Thursday, February 21, 2008

How Hillary lost her sure bet

By Libby

Apparently I'm not the only one who lays the blame for Hillary's downfall on bad advice from Mark Penn.
Before the Iowa caucuses, senior aides to Sen. Hillary Rodham Clinton fell into a heated argument during a 7:30 a.m. conference call about the basic message their candidate was delivering to voters.

Mark Penn, chief strategist and pollster, liked Clinton's emphasis on her "strength and experience," and he defended the idea of her running as a quasi-incumbent best suited for the presidency. Harold Ickes and other advisors said that message was not working. A more promising strategy, they argued, would be to focus on the historic prospect of electing the first woman president.
It's obvious who won that argument and Penn's continued influence on the campaign is certainly one very big reason I've had with supporting Clinton.
As they look for where the campaign went wrong, some people knowledgeable about it said that Hillary Clinton bore responsibility because she did not heed calls to limit the overarching power Penn wielded within the brain trust as both its pollster and message- maker.
Penn's talent, the person said, "is not recognizing the human aspects of a candidate or a campaign -- the soul of it. He's very much by the numbers and by the issues, and what tests well and what doesn't test well."
If we're to judge her future adminstration by the manner in which she ran her campaign, this raises serious doubts in my mind about her judgement and her adaptability. Penn came through for her in 2000 using the same tactics but neither recognized the change in the public temperment, nor do they seem to have noticed that polls and focus group tested strategies have consistently failed in this cycle.

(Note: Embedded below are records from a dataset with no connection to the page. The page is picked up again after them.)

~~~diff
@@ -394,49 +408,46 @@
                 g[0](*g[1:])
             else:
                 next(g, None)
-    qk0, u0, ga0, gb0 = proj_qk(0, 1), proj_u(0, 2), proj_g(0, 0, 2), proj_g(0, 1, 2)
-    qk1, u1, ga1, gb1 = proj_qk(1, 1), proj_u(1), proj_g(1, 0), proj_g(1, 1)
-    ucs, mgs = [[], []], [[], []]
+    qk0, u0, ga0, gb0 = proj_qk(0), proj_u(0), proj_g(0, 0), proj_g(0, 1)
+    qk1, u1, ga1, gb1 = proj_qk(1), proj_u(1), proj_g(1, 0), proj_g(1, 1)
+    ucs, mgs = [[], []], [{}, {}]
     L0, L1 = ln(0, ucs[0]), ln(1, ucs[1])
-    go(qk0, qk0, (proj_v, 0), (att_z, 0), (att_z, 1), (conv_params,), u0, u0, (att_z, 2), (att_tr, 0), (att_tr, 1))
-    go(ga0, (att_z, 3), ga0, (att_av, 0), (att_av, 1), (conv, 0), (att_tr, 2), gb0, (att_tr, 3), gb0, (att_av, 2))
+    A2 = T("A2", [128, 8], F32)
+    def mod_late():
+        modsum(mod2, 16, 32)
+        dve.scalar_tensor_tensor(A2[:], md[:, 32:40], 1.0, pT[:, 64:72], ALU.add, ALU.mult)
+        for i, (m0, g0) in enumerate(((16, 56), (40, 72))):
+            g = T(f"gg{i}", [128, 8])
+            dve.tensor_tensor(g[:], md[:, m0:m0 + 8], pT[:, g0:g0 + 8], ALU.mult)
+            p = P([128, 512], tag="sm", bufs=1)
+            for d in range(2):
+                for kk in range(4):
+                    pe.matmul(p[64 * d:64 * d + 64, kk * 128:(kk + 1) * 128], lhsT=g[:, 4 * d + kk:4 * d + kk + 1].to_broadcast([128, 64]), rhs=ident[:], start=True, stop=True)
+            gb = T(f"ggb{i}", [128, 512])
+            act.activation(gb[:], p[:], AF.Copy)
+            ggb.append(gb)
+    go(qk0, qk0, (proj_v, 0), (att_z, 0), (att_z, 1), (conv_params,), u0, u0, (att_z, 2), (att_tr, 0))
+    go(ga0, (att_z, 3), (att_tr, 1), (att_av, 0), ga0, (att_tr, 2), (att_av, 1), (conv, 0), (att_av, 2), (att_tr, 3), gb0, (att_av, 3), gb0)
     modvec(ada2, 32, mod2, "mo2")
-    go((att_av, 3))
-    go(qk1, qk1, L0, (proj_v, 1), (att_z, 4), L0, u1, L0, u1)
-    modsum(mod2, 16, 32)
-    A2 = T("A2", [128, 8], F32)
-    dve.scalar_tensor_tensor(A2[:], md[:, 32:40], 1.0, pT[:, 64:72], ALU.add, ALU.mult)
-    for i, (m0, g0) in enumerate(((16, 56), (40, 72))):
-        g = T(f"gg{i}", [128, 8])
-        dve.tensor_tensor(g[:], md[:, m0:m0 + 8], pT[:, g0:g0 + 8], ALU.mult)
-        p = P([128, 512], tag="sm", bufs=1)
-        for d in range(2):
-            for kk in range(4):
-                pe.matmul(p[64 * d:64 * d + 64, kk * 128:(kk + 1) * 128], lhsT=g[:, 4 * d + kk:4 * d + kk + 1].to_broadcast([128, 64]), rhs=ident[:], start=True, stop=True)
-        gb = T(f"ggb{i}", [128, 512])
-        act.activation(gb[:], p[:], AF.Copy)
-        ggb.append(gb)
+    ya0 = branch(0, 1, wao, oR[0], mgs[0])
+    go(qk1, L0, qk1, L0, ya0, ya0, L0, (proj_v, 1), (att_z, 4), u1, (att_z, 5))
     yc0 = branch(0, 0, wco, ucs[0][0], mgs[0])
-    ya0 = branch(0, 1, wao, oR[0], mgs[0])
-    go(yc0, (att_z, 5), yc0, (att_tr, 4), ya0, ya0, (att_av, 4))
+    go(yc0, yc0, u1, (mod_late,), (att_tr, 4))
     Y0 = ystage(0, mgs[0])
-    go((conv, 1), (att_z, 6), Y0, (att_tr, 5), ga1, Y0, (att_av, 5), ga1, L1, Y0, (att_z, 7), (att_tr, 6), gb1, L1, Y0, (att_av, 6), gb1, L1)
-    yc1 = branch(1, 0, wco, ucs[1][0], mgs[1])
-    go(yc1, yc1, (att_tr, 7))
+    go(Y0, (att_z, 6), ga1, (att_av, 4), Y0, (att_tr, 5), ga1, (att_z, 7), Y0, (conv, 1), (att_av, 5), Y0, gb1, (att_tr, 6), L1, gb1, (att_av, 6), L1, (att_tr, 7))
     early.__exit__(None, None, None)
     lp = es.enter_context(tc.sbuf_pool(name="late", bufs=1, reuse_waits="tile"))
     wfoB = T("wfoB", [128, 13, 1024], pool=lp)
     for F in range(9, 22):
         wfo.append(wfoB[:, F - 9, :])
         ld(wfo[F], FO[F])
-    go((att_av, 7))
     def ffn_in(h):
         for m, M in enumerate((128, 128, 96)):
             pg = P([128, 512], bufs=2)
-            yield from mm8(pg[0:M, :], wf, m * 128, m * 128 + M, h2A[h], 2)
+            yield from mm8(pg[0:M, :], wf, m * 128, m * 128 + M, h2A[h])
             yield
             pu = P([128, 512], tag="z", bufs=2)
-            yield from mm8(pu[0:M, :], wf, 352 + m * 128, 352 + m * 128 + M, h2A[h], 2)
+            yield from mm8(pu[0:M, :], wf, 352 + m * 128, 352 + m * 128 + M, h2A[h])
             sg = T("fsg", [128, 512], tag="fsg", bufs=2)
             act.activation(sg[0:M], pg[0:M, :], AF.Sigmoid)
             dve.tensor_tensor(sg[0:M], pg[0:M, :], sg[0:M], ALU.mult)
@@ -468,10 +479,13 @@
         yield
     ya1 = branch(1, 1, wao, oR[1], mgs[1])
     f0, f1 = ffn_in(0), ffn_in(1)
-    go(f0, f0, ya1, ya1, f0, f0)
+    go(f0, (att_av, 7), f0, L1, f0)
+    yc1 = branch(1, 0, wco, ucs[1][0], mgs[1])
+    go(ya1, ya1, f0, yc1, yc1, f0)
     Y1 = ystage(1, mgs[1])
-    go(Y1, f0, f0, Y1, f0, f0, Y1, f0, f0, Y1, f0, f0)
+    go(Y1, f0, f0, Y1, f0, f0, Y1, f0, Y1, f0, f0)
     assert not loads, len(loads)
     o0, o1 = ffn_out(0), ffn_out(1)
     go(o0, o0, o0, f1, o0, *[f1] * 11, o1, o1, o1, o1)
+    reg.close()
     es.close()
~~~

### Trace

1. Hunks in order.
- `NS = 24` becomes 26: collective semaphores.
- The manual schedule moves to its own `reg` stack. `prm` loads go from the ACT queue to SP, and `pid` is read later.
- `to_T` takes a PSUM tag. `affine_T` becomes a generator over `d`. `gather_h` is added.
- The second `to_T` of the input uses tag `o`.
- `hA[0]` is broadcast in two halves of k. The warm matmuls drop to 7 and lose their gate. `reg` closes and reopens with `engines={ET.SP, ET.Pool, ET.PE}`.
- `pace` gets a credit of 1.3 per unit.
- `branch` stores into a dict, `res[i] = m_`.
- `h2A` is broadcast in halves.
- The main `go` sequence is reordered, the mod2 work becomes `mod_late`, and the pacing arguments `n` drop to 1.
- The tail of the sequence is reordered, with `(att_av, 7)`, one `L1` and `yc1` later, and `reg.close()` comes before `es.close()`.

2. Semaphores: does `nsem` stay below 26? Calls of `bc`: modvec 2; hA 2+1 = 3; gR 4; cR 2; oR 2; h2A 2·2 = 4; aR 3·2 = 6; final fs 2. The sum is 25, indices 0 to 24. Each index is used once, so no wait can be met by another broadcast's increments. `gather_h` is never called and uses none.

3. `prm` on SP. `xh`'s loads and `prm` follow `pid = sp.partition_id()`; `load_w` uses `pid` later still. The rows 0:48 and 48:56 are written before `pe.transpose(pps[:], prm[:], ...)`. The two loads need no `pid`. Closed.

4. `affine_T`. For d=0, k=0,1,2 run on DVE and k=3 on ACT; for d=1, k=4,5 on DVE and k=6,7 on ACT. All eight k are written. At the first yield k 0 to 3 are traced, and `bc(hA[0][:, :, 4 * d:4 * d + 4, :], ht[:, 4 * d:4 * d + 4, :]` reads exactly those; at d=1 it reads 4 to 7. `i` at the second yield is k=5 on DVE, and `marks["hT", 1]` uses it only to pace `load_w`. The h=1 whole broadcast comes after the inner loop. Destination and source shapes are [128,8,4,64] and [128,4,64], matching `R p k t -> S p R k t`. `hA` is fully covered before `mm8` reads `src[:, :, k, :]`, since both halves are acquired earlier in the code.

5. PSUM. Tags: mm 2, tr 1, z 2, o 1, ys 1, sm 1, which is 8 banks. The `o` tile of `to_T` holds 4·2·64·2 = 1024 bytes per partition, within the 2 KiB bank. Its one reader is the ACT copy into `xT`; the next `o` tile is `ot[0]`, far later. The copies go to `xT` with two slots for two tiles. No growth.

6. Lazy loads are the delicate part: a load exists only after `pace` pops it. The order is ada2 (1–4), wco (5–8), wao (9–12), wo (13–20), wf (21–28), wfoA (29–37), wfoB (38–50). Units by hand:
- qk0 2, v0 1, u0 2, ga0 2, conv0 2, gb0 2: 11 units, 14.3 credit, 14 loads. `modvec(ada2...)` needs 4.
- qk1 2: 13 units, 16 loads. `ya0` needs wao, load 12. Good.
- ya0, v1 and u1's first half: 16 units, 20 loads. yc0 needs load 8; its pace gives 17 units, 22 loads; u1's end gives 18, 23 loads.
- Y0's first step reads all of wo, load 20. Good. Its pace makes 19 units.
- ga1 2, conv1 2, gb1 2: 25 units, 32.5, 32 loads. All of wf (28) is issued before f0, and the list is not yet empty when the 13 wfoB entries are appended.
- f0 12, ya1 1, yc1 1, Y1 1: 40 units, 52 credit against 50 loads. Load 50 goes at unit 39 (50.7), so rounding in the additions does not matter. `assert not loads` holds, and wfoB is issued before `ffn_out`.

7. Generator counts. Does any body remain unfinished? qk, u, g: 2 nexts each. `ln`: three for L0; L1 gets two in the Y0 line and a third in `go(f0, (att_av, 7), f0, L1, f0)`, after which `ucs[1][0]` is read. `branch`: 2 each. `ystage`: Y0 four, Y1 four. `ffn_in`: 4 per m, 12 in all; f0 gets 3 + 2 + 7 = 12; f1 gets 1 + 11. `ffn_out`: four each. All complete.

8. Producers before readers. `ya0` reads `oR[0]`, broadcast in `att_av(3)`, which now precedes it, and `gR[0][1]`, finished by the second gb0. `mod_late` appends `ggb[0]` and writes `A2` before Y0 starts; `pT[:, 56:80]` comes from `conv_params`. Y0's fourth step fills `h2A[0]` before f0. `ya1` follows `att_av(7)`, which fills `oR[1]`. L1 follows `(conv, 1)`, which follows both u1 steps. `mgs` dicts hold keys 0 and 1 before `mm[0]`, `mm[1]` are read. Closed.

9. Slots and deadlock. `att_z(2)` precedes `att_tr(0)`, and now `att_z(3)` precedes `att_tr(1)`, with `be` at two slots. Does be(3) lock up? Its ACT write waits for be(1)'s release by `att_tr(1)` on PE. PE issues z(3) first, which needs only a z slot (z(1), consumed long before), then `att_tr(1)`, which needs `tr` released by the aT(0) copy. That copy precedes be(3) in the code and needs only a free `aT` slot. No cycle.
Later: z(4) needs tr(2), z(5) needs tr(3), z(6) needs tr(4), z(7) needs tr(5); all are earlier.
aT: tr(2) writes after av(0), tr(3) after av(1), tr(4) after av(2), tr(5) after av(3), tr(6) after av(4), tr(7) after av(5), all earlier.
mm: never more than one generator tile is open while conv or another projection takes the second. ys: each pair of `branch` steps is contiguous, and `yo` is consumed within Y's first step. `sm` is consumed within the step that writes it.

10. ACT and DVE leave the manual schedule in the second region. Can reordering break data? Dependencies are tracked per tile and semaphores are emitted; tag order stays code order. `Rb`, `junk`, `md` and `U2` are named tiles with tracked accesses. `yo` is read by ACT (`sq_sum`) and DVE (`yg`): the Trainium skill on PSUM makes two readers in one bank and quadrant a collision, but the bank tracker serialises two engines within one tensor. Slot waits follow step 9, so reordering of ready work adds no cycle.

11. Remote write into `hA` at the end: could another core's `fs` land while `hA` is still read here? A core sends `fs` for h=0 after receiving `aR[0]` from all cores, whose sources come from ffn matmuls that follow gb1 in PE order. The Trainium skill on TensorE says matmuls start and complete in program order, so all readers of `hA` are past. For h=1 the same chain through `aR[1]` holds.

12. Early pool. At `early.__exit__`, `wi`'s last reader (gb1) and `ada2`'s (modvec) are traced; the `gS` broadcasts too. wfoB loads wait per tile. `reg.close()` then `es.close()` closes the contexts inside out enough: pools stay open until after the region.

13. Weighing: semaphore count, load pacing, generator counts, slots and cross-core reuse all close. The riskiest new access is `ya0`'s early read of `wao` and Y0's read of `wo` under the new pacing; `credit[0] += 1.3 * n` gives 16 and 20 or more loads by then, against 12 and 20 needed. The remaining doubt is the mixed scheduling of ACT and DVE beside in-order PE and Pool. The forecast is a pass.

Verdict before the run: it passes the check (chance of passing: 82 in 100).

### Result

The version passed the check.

Meanwhile, Capt Ed says that Clinton's experience argument failed because neither candidate has an impressive record of accomplishment. Perhaps he's forgotten that the entire Senate has done virtually nothing of great consequence in seven years except rubber stamp the White House agenda. To the extent that either candidate can be judged by their record there, it's difficult to base it on much more than who voted to rein in the GOP the most. On that score, Clinton loses. Obama has a better voting record.

Ed also gives a lot of weight to identity politics, speculating that race trumped gender somehow in the people's preference for a historic first. I think he's wrong about that. Much as Obama's message of hope and change is derided by his opponents and the 'serious' punditry, that is exactly what resonated with the voters. I don't think they care so much about firsts, they care about finding a leader they can trust. Obama was astute enough to recognize this and his campaign was nimble enough to respond with a strategy and sloganery that offered something new. In contrast, Clinton looks like a relic lecturing us about how the old ways are best.

In the end Obama simply plays the game better. He trumped Hillary's inevitability card with a charisma ace. It may be time for Clinton to realize you just can't beat the guy who holds the better hand, no matter how many cards you pull out of your sleeve.